King of New York (The)

King of New York (The)
Titre original:King of New York (The)
Réalisateur:Abel Ferrara
Sortie:Cinéma
Durée:103 minutes
Date:18 juillet 1990
Note:
Frank White, un trafiquant de drogue puissant de New York, sort de prison. Pendant son séjour derrière les barreaux, il a réfléchi et il compte bien réorganiser le monde de la pègre. Il propose à chacun de ses concurrents de se joindre à lui, faute de quoi Frank se débarrasserait d'eux.

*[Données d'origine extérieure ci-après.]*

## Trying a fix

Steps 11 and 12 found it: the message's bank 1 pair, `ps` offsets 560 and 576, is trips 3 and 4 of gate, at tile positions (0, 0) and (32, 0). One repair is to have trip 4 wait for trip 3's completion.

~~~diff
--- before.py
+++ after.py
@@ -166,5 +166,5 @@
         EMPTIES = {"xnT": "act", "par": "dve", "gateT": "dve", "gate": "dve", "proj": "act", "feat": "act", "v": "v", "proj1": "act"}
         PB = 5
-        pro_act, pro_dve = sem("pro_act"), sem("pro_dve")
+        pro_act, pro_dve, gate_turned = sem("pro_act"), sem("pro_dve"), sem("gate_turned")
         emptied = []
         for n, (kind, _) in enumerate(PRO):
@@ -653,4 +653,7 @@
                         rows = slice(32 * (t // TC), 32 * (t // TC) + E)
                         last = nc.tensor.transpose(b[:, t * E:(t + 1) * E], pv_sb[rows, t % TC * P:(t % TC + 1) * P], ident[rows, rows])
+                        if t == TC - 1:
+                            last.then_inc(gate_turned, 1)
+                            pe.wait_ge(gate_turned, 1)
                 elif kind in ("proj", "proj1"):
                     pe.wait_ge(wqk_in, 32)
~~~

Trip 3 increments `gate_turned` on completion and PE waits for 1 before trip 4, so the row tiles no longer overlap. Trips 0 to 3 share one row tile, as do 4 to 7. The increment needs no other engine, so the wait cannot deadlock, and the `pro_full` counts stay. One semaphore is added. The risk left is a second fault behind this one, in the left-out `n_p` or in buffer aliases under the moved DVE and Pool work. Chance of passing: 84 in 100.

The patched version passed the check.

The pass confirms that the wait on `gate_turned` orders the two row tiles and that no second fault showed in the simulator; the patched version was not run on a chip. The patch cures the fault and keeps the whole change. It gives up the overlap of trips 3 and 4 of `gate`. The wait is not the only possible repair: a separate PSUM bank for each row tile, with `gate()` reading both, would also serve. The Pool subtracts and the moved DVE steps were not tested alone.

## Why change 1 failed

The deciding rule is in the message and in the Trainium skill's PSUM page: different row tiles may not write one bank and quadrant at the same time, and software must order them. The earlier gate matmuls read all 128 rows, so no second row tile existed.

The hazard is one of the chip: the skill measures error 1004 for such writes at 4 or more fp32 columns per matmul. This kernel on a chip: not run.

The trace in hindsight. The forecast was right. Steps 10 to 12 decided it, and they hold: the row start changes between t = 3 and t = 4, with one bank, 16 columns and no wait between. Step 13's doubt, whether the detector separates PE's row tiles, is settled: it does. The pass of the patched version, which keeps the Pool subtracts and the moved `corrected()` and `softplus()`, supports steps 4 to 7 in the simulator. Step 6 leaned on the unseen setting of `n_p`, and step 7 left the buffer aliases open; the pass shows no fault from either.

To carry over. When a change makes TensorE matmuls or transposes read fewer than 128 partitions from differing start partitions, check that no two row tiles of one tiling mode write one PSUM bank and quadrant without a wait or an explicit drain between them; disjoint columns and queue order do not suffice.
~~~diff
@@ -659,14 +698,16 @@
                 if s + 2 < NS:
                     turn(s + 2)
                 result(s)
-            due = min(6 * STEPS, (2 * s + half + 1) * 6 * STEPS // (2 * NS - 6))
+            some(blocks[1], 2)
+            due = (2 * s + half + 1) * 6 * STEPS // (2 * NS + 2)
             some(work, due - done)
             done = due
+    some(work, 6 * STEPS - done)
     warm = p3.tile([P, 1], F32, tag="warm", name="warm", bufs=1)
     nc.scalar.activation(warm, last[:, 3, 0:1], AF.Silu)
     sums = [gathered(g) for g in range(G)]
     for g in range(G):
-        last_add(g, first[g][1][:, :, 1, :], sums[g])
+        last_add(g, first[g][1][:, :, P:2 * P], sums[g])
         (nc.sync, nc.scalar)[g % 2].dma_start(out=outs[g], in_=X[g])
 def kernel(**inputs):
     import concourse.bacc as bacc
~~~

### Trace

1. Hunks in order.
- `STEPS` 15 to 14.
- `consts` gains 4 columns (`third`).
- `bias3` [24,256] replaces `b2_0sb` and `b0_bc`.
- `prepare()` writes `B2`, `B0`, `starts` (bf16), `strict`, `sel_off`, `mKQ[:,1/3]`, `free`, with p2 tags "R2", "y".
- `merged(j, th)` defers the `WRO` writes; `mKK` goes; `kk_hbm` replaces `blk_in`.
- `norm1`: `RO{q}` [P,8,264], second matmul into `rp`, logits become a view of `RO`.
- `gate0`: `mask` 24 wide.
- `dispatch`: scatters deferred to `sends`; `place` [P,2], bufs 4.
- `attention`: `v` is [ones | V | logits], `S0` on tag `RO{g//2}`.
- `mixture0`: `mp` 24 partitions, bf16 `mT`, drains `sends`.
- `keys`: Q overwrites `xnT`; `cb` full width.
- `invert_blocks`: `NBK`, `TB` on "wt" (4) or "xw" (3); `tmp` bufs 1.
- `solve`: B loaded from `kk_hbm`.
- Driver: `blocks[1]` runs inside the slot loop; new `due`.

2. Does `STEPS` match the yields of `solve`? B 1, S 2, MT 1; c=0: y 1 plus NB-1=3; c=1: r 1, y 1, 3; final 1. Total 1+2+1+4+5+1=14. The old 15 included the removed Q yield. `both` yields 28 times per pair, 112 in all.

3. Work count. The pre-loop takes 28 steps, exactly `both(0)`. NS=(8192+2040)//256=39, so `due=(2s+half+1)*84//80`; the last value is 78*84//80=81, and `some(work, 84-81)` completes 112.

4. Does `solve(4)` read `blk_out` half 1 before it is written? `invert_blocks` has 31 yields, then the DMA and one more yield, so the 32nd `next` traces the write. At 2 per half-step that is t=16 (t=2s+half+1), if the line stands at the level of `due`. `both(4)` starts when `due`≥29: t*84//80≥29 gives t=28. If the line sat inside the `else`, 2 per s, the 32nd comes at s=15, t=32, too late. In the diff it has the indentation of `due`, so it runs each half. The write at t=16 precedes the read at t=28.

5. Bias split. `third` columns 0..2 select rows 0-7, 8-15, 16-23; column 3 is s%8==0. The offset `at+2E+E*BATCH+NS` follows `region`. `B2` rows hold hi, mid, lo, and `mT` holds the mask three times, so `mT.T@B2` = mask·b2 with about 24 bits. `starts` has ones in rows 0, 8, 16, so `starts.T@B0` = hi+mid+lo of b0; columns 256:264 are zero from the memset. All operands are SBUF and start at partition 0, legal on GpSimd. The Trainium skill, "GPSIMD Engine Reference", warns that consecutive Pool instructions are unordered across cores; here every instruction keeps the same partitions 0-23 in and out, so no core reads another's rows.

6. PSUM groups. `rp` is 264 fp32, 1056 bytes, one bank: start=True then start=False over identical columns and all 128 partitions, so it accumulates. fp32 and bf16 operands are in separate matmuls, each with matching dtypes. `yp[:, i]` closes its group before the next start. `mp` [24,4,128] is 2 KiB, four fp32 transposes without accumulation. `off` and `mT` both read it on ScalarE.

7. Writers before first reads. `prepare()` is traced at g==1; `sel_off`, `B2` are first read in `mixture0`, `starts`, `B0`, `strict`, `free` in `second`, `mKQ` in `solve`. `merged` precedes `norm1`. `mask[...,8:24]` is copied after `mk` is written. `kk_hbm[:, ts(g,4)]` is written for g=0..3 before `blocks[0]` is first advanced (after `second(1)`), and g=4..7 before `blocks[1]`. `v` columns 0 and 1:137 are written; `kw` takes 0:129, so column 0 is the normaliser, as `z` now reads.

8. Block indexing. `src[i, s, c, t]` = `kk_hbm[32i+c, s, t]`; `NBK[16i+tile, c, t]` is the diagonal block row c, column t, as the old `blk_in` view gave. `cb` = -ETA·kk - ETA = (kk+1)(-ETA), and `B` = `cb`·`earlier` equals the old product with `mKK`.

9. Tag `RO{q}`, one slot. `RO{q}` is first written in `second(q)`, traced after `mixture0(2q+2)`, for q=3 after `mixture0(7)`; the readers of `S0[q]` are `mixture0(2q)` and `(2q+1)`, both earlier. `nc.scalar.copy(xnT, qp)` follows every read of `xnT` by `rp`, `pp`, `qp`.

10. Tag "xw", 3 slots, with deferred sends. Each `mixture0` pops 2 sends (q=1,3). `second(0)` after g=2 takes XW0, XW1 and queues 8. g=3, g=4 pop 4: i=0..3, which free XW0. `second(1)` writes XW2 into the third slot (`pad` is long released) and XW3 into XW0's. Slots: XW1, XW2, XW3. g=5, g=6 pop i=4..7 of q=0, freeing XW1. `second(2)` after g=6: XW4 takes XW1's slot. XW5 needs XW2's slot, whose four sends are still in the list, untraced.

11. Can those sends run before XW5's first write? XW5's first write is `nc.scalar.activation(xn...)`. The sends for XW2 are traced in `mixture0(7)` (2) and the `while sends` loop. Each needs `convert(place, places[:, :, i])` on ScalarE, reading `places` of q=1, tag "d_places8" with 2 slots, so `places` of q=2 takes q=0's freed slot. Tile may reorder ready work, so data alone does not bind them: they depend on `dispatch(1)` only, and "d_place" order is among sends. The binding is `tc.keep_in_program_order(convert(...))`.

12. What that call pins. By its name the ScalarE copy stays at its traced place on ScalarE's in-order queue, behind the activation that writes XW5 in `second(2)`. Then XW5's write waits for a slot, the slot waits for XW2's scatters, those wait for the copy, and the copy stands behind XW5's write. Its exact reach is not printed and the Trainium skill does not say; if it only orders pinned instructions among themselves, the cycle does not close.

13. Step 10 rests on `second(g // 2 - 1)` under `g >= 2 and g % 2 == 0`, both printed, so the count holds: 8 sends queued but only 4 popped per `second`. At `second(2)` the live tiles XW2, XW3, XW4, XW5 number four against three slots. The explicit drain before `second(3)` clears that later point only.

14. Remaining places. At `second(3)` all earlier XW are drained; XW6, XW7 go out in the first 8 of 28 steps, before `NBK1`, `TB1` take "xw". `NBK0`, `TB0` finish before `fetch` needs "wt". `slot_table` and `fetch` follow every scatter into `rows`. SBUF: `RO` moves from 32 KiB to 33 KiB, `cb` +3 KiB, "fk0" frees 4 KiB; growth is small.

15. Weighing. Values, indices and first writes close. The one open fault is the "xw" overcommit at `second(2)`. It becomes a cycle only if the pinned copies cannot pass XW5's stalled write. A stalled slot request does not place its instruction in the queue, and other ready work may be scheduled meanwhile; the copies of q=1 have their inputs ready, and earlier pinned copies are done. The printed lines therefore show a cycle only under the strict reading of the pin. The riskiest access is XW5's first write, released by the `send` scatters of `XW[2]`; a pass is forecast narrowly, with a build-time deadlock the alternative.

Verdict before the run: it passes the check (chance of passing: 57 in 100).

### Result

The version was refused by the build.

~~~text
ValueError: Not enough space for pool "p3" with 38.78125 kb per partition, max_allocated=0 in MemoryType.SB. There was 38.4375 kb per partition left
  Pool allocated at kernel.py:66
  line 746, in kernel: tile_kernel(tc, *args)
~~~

Cette politique de nettoyage sanglante, qui révèle également le côté altruiste de Frank à travers son engagement pour le maintien de l'hôpital du quartier, bref, ce carnage sans pitié déplaît à la police qui se met aux trousses de Frank, coûte que coûte.

Critique de Tootpadu

Abel Ferrara ne fait plus tellement parler de lui de nos jours, en dépit de son dernier film avec Juliette Binoche qui sera projeté à Venise le mois prochain. Mais il y a pratiquement quinze ans, il commençait avec cette sombre saga une série de films remarquables qui inclut Bad Lieutenant, son remake de Body Snatchers et Snake Eyes avec Madonna. Il n'a pas vraiment retrouvé les sommets de son art depuis, ce qui ne l'empêche pas d'être un des cinéastes les plus intéressants de la première moitié des années 1990.
Grâce à sa mise en scène tranchée au scalpel, il crée un monde à la fois menaçant et stylisé, passionnant et lucide. Et il se dresse comme un des grands réalisateurs new yorkais, qui savent donner à cette ville foisonnante une identité filmique, un aspect géographique qui décompose les taudis, les immeubles abandonnés, et les rues et ponts déserts éclairés par une lumière bleue mystifiante. Dans cette jungle urbaine, chaque communauté vit dans son coin, les Italiens mafieux, les Chinois des triades et les Irlandais policiers et buveurs. La mégalomanie du projet du personnage titre, qui rêve de faire quelque chose de bien pendant le temps qui lui reste, doit alors forcément se heurter contre cette cacophonie, en opposition à cette pluralité d'intérêts. En quelque sorte, l'ambition politique de Frank White, dans le parlement de la rue, est de transformer le mal en bien, de liquider tous les malfrats pour qu'il y ait un lieu où les victimes de cette guerre sanguinaire peuvent se faire soigner. L'ironie qui découle de ce combat irréel apporte un ton élégiaque à cette opéra brillante sur la déchéance inévitable d'un criminel. Que ce dernier n'arrive pas à se faire comprendre, ni par la police auprès de laquelle il veut passer comme un simple homme d'affaire, ni auprès de ses concurrents dont il partage les méthodes abjectes, mais desquels il prétend se distinguer par la noblesse de ses intentions, le rend inévitablement tragique, telle une figure volontairement prisonnière de son style de vie.
A l'intérieur de la narration très maîtrisée et merveilleusement stylisée d'Abel Ferrara, Christopher Walken impressionne par son jeu imprévisible. Sa machine de guerre qui a entrepris une croisade pour se racheter selon ses propres règles est probablement un des personnages les plus inquiétants de l'histoire du cinéma. Cet homme assez sophistiqué, assez intelligent et sans scrupules pour comprendre sa condition de chef de la pègre interpelle inlassablement par la dualité de ses actions : la violence sans merci de ses meurtres en cascade ne pourra en effet jamais se réconcilier avec la quasi-naïveté de ses projets humanitaires. Grâce au jeu aussi subtil qu'imposant de Christopher Walken, Frank White n'apparaît jamais tout à fait comme un illuminé, mais jamais comme un homme résigné et mélancolique non plus. En bref, Walken réussit ici le rare exploit de laisser exister son personnage dans un équilibre précaire entre des forces diamètralement opposées.